Ajaran Kebaikan di Alam Semesta
Seberapa sering kita menangis dan merutuki hidup yang seolah-olah begitu suram? Alhamdulillah saya sudah terhindar jauh dari hal-hal ini. Dulu sering saya mengeluh dan beranggapan bahwa kehidupan ini penuh dengan ujian dan hanya ujian tanpa ada kebahagiaan.
Ternyata saya salah. Bahkan secangkir teh gigil tanpa gula pun sebenarnya adalah salah satu kebahagiaan hidup. Saya tidak bermaksud ingin menyamai Ajahn Brahm, tapi bolehlah sesekali saya berkata mengikuti beliau sebab pikiran kami sudah sejalan. Level saja yang jauh dari mendekati.
"Komunikasi dan cinta, hanya dapat dibagi tatkala seseorang yang bersama Anda, tak peduli siapa pun mereka, adalah orang yang paling penting sedunia bagi Anda, pada saat itu. Mereka merasakannya. Mereka mengetahuinya. Mereka menanggapinya." (Hal.152)
Ajaran tentang; kapan waktu yang paling penting, siapakah orang yang paling penting, dan apakah hal yang paling penting untuk dilakukan!
"Segala masalah manusia disebabkan oleh ketidaktahuannya tentang bagaimana untuk duduk tenang....." (Kata filsuf Perancis)
"---dan tidak tahu kapan saatnya duduk tenang!" (Tambahan dari Ajahn Brahm) "Berapa banyak waktu dalam hidup yang kita sia-siakan karena mengkhawatirkan sesuatu yang, pada saat itu, tak memiliki solusi, dan karena itu, bukanlah sebuah masalah?"
"Apa ada masalah?" (Hal.144-145) menjelaskan kepada kita bahwa yang namanya masalah pasti ada solusi. Jika tidak ada solusi maka itu bukan masalah (lalu disebut apa? Saya juga harus mendalami kata-kata Sang Biksu). Masih banyak kutipan (dan saya rasa hampir semuanya itu bisa jadi kutipan) yang tersebar dalam buku terbitan Awarenes Publication ini, tapi agaknya licik dan kerugian bagi kamu jika tidak membacanya sendiri.
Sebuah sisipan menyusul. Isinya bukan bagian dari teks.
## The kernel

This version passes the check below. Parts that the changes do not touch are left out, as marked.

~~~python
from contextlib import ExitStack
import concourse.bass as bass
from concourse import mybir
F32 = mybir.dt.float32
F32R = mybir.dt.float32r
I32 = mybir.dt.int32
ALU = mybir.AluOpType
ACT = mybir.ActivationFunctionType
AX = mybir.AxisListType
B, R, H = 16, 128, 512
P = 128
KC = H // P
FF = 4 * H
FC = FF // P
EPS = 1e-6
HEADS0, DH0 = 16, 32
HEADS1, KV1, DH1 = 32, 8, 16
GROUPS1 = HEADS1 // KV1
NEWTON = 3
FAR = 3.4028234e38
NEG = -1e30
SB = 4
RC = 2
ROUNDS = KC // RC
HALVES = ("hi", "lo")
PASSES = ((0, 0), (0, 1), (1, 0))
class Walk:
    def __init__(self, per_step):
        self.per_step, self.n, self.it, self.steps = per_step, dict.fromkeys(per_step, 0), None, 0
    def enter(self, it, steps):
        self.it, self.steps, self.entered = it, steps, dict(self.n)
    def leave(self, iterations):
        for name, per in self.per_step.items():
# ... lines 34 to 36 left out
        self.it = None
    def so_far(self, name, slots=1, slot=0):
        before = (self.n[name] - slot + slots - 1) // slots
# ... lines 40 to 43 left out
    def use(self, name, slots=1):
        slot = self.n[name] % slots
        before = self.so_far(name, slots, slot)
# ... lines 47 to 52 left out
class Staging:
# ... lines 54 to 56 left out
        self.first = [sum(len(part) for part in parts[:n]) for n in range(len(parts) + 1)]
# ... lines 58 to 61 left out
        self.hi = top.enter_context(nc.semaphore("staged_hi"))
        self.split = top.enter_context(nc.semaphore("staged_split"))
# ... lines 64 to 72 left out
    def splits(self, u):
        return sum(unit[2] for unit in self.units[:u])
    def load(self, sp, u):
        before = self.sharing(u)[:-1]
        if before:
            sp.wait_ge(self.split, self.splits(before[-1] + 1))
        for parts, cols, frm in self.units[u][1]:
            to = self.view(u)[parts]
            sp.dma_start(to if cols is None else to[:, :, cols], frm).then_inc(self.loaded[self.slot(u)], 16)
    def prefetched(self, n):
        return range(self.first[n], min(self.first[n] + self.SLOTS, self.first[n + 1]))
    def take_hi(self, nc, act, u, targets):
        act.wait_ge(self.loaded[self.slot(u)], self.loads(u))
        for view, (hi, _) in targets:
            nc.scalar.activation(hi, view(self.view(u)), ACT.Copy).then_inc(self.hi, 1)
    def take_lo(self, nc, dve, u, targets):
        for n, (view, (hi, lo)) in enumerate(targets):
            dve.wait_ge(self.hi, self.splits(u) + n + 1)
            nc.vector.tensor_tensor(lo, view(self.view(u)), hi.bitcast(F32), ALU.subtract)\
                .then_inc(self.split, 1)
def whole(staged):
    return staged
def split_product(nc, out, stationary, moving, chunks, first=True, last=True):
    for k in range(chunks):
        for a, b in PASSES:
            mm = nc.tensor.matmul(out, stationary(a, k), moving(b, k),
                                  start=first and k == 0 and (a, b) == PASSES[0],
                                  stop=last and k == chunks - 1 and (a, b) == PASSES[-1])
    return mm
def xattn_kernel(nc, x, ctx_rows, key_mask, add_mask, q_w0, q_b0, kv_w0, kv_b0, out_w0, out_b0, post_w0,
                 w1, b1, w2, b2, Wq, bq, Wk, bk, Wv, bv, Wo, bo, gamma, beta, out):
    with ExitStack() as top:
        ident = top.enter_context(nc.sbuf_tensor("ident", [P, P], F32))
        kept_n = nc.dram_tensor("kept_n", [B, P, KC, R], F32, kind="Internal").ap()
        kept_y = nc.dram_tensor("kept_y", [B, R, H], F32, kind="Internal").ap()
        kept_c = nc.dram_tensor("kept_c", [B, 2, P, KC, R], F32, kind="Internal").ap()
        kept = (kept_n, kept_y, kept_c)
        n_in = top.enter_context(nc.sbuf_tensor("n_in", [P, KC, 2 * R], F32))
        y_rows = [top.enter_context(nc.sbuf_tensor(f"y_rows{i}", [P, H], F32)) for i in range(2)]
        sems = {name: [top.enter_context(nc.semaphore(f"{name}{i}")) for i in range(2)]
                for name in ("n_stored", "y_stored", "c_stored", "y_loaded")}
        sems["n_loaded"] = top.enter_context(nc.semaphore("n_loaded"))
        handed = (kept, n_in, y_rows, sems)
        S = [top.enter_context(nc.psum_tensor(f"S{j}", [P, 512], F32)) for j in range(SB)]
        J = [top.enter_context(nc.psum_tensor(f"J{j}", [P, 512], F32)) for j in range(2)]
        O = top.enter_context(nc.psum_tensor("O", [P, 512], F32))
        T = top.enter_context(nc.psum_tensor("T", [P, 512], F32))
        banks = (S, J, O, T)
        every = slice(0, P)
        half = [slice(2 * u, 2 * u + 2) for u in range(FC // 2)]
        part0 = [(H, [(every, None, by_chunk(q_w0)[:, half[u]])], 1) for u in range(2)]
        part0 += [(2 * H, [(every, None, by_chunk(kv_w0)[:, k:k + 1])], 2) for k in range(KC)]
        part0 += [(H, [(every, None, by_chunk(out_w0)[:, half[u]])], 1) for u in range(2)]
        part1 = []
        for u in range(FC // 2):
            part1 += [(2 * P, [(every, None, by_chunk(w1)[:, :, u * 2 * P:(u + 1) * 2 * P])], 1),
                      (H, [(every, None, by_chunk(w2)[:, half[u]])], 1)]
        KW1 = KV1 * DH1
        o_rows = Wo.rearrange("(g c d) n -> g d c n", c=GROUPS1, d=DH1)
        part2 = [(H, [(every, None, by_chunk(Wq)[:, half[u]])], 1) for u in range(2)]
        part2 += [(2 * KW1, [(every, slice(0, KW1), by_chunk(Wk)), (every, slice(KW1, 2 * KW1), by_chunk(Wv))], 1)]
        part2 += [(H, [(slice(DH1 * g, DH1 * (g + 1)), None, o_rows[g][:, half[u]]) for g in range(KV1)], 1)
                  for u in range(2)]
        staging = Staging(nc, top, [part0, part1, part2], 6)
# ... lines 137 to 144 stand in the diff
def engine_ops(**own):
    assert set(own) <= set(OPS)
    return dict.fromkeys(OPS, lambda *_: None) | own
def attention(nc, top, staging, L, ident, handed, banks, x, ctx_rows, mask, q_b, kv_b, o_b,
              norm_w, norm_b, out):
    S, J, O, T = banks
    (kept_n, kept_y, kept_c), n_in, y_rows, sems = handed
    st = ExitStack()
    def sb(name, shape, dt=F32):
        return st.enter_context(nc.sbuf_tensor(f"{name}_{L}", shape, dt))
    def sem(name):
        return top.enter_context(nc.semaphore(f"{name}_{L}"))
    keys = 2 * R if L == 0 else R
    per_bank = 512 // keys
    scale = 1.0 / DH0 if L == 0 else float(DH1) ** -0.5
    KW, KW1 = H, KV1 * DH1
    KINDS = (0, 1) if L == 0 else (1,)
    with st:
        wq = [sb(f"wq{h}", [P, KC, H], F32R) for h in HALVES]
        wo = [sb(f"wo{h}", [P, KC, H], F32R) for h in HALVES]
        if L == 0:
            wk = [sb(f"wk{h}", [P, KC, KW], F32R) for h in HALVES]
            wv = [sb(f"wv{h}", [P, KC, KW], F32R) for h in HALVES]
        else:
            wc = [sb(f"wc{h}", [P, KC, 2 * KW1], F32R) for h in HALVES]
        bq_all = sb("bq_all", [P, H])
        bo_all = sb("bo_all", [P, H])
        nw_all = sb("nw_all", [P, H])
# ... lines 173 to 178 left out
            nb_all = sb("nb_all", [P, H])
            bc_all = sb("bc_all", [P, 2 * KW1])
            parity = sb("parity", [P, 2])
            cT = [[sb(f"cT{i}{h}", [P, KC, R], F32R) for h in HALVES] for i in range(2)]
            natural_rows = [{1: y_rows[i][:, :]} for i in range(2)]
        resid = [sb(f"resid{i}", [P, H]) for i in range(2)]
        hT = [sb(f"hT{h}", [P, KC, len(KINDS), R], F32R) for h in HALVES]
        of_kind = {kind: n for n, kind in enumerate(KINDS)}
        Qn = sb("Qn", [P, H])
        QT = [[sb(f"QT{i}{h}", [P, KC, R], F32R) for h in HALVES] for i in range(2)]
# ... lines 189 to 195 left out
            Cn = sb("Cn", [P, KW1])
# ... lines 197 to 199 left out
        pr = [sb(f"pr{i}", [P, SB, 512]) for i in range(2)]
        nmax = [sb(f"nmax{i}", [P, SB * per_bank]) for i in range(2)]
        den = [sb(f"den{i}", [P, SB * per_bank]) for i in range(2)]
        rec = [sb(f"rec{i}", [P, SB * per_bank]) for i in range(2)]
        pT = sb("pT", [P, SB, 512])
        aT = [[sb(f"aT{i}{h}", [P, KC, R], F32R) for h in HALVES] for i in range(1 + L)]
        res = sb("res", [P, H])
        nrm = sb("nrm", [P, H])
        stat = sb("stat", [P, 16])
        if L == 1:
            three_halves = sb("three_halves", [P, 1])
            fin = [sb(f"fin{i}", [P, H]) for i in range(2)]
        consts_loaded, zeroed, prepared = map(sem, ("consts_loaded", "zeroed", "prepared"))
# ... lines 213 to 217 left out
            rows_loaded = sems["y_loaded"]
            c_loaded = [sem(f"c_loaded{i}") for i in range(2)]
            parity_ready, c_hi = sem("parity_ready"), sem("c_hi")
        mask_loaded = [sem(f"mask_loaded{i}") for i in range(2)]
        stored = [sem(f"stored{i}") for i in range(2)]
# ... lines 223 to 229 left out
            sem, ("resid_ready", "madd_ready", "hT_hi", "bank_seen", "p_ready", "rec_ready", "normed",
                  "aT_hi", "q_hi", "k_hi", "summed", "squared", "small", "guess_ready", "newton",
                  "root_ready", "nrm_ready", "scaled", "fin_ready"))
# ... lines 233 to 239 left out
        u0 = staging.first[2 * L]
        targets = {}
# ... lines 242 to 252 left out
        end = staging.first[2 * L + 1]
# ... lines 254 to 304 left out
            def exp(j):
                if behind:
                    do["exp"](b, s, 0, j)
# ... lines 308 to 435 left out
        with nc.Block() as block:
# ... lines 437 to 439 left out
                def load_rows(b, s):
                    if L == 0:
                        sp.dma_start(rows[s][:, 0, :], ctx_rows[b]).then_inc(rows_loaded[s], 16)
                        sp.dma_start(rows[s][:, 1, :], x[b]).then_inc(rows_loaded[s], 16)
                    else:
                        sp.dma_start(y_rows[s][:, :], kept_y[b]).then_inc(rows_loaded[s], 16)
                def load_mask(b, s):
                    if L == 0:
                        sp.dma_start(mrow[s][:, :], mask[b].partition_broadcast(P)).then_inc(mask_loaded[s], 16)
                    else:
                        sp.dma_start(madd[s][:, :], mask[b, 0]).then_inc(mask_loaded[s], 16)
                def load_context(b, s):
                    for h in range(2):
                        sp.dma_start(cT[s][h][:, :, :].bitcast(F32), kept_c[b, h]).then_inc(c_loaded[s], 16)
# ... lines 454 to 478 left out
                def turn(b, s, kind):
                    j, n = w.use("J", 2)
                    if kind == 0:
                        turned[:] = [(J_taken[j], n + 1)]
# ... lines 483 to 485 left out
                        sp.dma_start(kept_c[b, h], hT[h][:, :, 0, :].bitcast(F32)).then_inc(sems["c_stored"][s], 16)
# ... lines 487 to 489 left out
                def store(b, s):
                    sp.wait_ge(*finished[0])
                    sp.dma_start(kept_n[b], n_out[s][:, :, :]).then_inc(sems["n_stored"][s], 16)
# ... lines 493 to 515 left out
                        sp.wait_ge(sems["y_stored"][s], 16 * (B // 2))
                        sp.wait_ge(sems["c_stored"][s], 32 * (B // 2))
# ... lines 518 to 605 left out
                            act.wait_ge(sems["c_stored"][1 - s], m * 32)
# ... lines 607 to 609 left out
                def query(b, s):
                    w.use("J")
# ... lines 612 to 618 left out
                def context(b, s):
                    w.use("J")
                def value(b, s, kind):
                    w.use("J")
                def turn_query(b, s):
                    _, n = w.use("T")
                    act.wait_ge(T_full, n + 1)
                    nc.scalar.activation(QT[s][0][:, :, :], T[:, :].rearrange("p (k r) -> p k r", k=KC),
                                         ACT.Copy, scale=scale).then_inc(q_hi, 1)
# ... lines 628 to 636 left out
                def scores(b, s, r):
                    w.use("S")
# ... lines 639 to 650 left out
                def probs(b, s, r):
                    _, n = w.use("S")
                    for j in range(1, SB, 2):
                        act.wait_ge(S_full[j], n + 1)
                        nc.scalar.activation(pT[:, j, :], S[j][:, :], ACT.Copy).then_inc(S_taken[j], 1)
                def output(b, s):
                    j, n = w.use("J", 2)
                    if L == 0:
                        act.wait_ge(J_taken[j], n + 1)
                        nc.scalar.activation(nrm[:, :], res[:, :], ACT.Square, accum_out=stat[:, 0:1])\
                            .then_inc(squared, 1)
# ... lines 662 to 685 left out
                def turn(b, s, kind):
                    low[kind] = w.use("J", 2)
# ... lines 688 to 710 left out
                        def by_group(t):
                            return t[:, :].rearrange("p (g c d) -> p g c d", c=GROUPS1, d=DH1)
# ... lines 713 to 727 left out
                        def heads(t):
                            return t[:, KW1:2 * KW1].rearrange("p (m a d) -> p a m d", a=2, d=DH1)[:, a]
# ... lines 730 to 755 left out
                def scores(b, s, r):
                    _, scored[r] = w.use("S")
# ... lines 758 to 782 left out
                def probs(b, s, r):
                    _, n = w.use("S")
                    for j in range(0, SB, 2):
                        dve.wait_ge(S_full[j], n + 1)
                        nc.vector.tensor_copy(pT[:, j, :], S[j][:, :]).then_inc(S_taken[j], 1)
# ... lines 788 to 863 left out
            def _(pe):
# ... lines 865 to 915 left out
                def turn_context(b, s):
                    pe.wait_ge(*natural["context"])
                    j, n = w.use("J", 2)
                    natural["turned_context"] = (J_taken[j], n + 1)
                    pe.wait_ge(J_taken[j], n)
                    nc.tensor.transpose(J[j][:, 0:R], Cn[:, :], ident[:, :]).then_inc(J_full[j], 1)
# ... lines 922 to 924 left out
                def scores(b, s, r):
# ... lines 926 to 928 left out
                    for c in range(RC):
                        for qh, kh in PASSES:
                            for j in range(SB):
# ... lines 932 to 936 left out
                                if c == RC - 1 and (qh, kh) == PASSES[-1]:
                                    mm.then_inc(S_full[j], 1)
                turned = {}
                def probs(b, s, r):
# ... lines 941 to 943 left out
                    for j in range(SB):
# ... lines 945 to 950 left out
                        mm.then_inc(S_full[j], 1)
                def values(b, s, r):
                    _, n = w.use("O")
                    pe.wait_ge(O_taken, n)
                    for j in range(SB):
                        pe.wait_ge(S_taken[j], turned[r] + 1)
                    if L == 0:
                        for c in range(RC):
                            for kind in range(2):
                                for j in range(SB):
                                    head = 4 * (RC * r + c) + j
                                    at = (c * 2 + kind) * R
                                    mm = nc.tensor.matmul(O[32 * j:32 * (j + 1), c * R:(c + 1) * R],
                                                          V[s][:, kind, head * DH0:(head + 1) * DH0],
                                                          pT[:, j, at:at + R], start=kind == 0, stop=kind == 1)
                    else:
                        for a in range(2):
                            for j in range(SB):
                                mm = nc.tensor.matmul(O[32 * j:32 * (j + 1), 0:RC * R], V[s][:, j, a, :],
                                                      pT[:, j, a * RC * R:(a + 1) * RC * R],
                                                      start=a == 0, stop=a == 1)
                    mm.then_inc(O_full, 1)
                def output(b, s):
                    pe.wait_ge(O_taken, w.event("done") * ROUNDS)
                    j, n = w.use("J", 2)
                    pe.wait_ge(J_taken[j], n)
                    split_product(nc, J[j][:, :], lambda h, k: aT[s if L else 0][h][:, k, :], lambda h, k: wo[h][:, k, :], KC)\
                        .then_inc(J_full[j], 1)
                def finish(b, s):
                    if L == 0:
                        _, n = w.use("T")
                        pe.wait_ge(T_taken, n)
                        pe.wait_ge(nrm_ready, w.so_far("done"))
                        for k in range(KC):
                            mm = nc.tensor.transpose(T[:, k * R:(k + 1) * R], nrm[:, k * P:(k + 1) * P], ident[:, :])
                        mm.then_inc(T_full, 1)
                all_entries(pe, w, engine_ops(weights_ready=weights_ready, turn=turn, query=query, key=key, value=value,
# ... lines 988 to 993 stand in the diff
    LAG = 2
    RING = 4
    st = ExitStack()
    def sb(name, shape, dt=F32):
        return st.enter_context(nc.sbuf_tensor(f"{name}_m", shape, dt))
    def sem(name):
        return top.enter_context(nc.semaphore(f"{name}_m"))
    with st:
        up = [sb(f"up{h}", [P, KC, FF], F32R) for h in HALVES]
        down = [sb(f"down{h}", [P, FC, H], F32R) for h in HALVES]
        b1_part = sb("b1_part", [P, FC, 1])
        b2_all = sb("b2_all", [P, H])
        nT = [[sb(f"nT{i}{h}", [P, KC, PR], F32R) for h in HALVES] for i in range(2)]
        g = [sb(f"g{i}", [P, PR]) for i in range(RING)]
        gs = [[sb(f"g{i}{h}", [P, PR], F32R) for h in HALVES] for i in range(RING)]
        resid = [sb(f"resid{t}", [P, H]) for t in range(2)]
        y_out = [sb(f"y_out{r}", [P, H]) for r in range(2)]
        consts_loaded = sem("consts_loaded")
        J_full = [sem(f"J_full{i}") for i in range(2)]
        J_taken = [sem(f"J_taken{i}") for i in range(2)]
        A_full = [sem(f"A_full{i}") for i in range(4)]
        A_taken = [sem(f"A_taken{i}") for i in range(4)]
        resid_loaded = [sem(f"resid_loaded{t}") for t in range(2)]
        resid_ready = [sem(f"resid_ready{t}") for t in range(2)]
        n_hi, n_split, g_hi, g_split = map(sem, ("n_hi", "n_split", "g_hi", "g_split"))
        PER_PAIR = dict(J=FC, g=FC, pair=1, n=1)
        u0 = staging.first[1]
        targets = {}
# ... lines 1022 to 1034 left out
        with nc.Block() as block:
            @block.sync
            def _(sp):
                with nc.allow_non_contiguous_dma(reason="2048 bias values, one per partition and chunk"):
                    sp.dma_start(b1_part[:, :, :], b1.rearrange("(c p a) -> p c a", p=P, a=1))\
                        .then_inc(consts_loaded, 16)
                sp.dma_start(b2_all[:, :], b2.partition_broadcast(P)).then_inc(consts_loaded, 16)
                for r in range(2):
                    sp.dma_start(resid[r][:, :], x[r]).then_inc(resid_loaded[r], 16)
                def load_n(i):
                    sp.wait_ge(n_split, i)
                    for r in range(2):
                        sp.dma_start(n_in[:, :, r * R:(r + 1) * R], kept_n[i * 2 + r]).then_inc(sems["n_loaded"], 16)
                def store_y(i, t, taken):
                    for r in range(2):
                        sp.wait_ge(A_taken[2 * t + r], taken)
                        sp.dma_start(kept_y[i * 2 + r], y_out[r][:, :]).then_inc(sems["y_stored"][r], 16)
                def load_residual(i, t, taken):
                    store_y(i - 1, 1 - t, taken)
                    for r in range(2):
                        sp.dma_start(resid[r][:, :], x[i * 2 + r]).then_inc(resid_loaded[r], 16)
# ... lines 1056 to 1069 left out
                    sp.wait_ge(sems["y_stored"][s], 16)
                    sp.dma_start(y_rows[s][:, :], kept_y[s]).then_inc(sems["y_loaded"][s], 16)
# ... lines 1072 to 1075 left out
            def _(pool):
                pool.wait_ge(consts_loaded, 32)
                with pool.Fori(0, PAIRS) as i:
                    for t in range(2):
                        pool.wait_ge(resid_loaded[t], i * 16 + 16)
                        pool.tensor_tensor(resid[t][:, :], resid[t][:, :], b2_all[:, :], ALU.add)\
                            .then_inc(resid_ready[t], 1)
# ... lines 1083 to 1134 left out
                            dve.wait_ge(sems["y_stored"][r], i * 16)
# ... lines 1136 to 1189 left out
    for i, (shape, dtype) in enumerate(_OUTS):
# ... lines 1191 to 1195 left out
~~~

Jika belum berkesempatan membelinya (saya tidak bilang kamu tidak mampu membelinya) bisa pinjam buku yang juga direkomendasikan oleh Duta Baca kita Andy F. Noya ini di perpustakaan. Tolong baca buku aslinya. Jangan sampai mendukung pembajakan. "Kebahagiaan itu nyata. Kesedihan itu ada. Tak diragukan lagi bahwa keduanya memang eksis." (Hal.202)
"Kebijaksanaan bukanlah pembelajaran, tetapi melihat dengan jernih apa yang tidak dapat diajarkan.....Bukanlah mata Anda, tetapi pikiran Andalah yang merupakan hal terbesar di dunia. (200-201).
Masih banyak lembar, masih banyak teh dalam cangkir, namun hari telah beranjak menghampiri petang. Dia yang tadi terkulai di Bumi kini telah hilang, pindah ke dalam tempat sampah, ia akan menjalani takdir selanjutnya; menjadi debu yang kelak akan menyuburkan tanaman.Â
Dia adalah daun mangga yang sabar dengan semua proses lingkaran hidupnya.